The clothes were wearable, with a clear design signature and defiant message, though they lacked some of the flamboyant glory that first defined Mr. Jeffrey’s work.
Also getting down to business was Edward Crutchley, Kim Jones’s right-hand man. This season he explored “nostalgia without being nostalgic,” particularly for bourgeois Britain in the 1980s and ’90s.
Draped powder pink and blue power suits with high-waisted pants and a rounded shoulder led the way, followed by bow and parrot prints in shades like black currant, raspberry and aubergine. Also, plenty of Hawaiian shirts slashed to the navel, snake-hipped merino tailoring and opulent jacquard Laura Ashley-style florals.
New communities were created.
Nicholas Daley often infuses music into his presentations. His parents ran a reggae club in the 1980s, and Mr. Daley’s half-Jamaican, half-Scottish heritage has long served as the DNA of his namesake label, which colorfully explores subcultures.
“Astroblack” took place inside the St. Mary-at-Hill church, hidden down a city back street with a large organ and burning incense sticks. First, musicians from the jazz band Sons of Kemet played themselves down the runway wearing pinstripe pants, string tops and sleeveless vests in oranges and ochres with knitted beanie hats.

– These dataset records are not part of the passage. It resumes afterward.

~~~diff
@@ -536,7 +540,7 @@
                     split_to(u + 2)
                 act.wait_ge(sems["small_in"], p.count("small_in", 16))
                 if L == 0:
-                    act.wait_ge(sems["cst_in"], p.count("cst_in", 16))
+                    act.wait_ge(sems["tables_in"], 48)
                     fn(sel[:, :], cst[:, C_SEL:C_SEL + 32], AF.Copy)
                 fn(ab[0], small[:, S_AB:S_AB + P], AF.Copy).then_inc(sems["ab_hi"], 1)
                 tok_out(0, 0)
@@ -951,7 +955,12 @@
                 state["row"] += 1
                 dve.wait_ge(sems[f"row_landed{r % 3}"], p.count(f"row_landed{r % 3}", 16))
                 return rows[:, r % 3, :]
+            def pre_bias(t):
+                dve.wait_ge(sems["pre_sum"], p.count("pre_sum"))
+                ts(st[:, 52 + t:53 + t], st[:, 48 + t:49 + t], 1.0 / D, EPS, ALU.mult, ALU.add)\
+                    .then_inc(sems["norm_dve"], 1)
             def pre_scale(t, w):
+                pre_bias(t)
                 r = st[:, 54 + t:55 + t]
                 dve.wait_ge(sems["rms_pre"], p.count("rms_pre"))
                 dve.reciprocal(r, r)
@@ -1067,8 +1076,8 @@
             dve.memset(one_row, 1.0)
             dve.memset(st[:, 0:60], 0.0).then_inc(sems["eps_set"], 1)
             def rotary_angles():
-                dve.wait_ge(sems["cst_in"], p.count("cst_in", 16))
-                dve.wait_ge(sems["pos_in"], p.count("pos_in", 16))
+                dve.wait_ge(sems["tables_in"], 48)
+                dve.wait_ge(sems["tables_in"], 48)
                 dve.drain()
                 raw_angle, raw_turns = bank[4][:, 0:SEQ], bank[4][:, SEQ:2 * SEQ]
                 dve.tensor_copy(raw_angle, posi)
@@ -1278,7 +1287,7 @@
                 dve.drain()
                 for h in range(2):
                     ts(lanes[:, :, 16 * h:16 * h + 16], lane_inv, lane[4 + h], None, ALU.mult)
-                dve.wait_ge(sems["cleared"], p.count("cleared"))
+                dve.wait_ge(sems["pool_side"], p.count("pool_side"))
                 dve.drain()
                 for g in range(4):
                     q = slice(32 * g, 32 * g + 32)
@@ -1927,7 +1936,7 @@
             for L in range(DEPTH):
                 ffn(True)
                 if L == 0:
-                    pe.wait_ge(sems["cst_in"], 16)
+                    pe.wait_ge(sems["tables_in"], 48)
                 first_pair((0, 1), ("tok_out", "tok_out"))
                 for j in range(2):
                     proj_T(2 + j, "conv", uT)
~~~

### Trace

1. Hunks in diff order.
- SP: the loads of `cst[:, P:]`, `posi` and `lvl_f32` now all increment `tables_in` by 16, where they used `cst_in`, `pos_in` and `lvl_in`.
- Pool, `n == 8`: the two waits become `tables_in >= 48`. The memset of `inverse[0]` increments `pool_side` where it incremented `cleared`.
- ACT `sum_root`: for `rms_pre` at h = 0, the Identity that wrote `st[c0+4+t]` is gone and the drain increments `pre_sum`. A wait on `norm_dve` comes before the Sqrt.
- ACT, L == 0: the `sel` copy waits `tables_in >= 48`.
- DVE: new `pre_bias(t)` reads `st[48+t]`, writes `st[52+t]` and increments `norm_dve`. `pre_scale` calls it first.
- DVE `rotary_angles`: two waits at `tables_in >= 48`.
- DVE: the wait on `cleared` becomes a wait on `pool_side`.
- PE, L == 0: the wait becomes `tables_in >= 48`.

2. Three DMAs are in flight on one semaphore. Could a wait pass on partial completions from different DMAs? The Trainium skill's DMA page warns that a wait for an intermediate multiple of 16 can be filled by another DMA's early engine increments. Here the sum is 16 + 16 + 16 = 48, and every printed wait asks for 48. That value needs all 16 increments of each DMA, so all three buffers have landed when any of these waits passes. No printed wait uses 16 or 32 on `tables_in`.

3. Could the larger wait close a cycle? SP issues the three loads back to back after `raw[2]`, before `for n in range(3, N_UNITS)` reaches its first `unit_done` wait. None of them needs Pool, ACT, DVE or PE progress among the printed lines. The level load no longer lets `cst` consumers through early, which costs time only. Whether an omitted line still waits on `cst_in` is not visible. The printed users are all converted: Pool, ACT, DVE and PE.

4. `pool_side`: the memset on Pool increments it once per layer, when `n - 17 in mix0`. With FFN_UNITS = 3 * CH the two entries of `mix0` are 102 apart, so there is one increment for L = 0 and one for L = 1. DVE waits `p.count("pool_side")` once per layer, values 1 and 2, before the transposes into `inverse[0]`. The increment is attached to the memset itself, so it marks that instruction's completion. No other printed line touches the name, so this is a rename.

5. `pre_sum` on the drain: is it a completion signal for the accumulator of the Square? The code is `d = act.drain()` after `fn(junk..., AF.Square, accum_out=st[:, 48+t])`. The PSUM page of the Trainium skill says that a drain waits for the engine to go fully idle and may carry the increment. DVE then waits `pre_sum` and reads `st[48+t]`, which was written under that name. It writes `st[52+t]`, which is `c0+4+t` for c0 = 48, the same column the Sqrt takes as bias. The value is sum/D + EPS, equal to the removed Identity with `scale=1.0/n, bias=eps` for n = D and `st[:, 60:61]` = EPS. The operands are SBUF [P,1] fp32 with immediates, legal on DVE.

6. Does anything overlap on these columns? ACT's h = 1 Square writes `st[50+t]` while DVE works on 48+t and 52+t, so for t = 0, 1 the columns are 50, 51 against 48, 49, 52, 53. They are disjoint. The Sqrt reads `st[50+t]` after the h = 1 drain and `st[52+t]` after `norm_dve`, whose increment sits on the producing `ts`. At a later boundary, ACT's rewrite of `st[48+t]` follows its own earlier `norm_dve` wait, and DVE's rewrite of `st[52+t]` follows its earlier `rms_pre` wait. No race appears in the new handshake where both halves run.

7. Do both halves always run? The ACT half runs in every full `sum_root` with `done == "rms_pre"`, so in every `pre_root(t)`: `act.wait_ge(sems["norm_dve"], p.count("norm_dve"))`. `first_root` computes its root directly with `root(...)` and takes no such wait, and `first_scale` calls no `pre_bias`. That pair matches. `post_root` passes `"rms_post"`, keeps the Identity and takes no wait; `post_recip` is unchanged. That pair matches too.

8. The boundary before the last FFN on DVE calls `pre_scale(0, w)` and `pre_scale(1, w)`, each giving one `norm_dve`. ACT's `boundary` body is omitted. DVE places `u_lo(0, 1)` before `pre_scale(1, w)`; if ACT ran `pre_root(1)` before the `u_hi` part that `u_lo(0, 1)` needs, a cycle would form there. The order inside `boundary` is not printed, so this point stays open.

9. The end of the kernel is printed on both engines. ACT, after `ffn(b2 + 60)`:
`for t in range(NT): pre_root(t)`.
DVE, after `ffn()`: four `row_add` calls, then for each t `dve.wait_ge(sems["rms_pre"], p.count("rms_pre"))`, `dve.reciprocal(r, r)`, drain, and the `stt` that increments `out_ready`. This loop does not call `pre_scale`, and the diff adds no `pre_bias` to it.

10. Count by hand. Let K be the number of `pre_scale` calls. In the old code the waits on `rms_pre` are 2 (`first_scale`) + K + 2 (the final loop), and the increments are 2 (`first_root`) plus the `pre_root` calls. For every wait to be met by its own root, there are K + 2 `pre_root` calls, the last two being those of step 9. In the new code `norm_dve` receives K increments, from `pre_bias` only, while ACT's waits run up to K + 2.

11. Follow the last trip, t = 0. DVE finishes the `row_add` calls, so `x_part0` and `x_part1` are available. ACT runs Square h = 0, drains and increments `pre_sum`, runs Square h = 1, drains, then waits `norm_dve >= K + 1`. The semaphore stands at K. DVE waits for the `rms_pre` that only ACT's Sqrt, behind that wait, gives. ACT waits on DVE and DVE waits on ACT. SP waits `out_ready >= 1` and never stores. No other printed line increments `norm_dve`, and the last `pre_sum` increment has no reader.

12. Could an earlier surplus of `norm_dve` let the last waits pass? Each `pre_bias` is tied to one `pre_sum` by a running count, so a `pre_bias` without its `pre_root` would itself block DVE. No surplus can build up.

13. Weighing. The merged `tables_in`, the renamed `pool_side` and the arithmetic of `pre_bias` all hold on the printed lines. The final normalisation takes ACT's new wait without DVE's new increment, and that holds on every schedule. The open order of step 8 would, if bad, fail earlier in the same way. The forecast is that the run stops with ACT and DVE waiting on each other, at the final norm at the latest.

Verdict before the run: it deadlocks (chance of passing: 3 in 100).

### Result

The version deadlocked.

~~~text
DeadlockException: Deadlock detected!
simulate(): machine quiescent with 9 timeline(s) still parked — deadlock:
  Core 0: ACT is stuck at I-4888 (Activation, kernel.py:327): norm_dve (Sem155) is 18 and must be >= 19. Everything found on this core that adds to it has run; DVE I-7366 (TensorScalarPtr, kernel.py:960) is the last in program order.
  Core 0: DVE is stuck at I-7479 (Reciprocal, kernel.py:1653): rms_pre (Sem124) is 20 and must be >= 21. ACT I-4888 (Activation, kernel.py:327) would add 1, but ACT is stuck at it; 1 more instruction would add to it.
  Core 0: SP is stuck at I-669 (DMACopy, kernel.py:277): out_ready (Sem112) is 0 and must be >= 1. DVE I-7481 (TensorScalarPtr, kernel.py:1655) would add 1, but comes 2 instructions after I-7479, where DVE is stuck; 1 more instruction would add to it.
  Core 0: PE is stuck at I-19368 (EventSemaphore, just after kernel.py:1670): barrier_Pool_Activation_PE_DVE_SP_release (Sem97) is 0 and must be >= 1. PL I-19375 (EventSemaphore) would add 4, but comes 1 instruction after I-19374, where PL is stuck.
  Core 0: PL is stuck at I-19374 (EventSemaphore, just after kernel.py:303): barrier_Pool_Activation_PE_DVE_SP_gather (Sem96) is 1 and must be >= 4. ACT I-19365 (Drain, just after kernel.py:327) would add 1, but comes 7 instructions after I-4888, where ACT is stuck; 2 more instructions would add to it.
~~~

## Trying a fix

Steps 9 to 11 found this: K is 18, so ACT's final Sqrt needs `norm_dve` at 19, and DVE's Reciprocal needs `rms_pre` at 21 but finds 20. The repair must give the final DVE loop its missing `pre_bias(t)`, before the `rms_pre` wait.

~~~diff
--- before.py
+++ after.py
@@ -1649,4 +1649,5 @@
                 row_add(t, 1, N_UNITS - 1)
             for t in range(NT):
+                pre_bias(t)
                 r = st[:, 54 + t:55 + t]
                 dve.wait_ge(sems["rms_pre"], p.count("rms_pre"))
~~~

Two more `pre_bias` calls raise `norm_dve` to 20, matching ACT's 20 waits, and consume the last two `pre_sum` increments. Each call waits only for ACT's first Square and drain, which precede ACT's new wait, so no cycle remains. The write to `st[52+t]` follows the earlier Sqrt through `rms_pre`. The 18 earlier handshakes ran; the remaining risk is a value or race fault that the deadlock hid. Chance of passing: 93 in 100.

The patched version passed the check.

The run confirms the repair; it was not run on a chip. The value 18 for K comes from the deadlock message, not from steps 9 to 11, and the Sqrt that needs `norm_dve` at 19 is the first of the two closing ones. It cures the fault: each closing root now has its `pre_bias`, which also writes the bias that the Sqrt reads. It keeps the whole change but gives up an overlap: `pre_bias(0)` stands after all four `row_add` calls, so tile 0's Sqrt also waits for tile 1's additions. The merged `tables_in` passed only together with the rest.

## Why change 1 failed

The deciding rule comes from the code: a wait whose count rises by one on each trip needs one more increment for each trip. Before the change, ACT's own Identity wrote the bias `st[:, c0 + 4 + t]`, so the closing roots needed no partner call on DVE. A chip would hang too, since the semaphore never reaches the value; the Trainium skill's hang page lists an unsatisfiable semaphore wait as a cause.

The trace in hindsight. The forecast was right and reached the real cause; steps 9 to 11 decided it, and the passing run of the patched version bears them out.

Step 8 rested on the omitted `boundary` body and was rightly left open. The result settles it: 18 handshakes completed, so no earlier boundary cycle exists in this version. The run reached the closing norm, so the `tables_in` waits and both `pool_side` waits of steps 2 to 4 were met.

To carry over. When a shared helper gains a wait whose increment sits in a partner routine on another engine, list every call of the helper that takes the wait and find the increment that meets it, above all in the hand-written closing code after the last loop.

Then came models in oversize checked shorts and coats printed with Irish linen mills, tie-dyed shirts from Kyoto and denim Baker Boy hats produced by the British milliner Christys. To close, the musicians performed a jubilant jam session that had models and guests jumping up and down.
Hussein Chalayan also turned up the volume, exploring how ethnic dance has been subsumed by Western occupation. Models clutched small vintage boomboxes as they walked down a pedestrianized Mayfair street. A breezy silhouette mimicked a body in movement, so a belted pinstripe suit was paired with billowing pants, and there was an abundance of boxy summer stripes and oversize cotton shirts, some complete with dance instructions and many finished with snaps, buckles and even hiking poles to prepare for moving onward.
And then there was Martine Rose, who has made a signature out of using the base materials of everyday street life (chav sportswear, office drab) to underpin her collections. This season expanded that population to include the ’80s club kid, skinhead, new romantic and after-office raver.
The point, Ms. Rose said, was that living when discord in Britain has reached new highs, “We need to learn to coexist.”
And questions were raised.
Samuel Ross, the latest recipient of the Fashion Award’s British Emerging Men’s Wear Designer prize, examined what he called “the scaffolds of society.”
In the rain-soaked depths of southeast London, his A-Cold-Wall collection brought a new and refined finish to luxury street wear separates. Anoraks, macs and jackets in chalky grays and earthy browns were paneled and pocketed with graphic precision, sometimes layered with harnesses to keep the wearer upright.
Mr. Ross is already one of the most hyped names on the London fashion scene, and after the show he went on to win the BFC/GQ Designer Menswear Fund, awarded on Monday night.
Over the river, Craig Green was also considering construction: more specifically, what maketh the man. This genial, unassuming London-born designer consistently marries imaginative artistry with commercial nous with his utilitarian work wear, largely rooted around ideas of timeless, nomadic men.
“I was thinking about scrutinizing your own reflection and self-study in mirrors,” Mr. Green said backstage. A series of boxy paneled leather looks opened the show, followed by luxe quilted suits, wafer-thin second-skin cutout looks inspired by Mexican lanterns, and finally signature uniform staples with photo prints reminiscent of a male anatomical sketch.
“It was a more positive show than normal,” Mr. Green said. “Almost celebratory in fact.”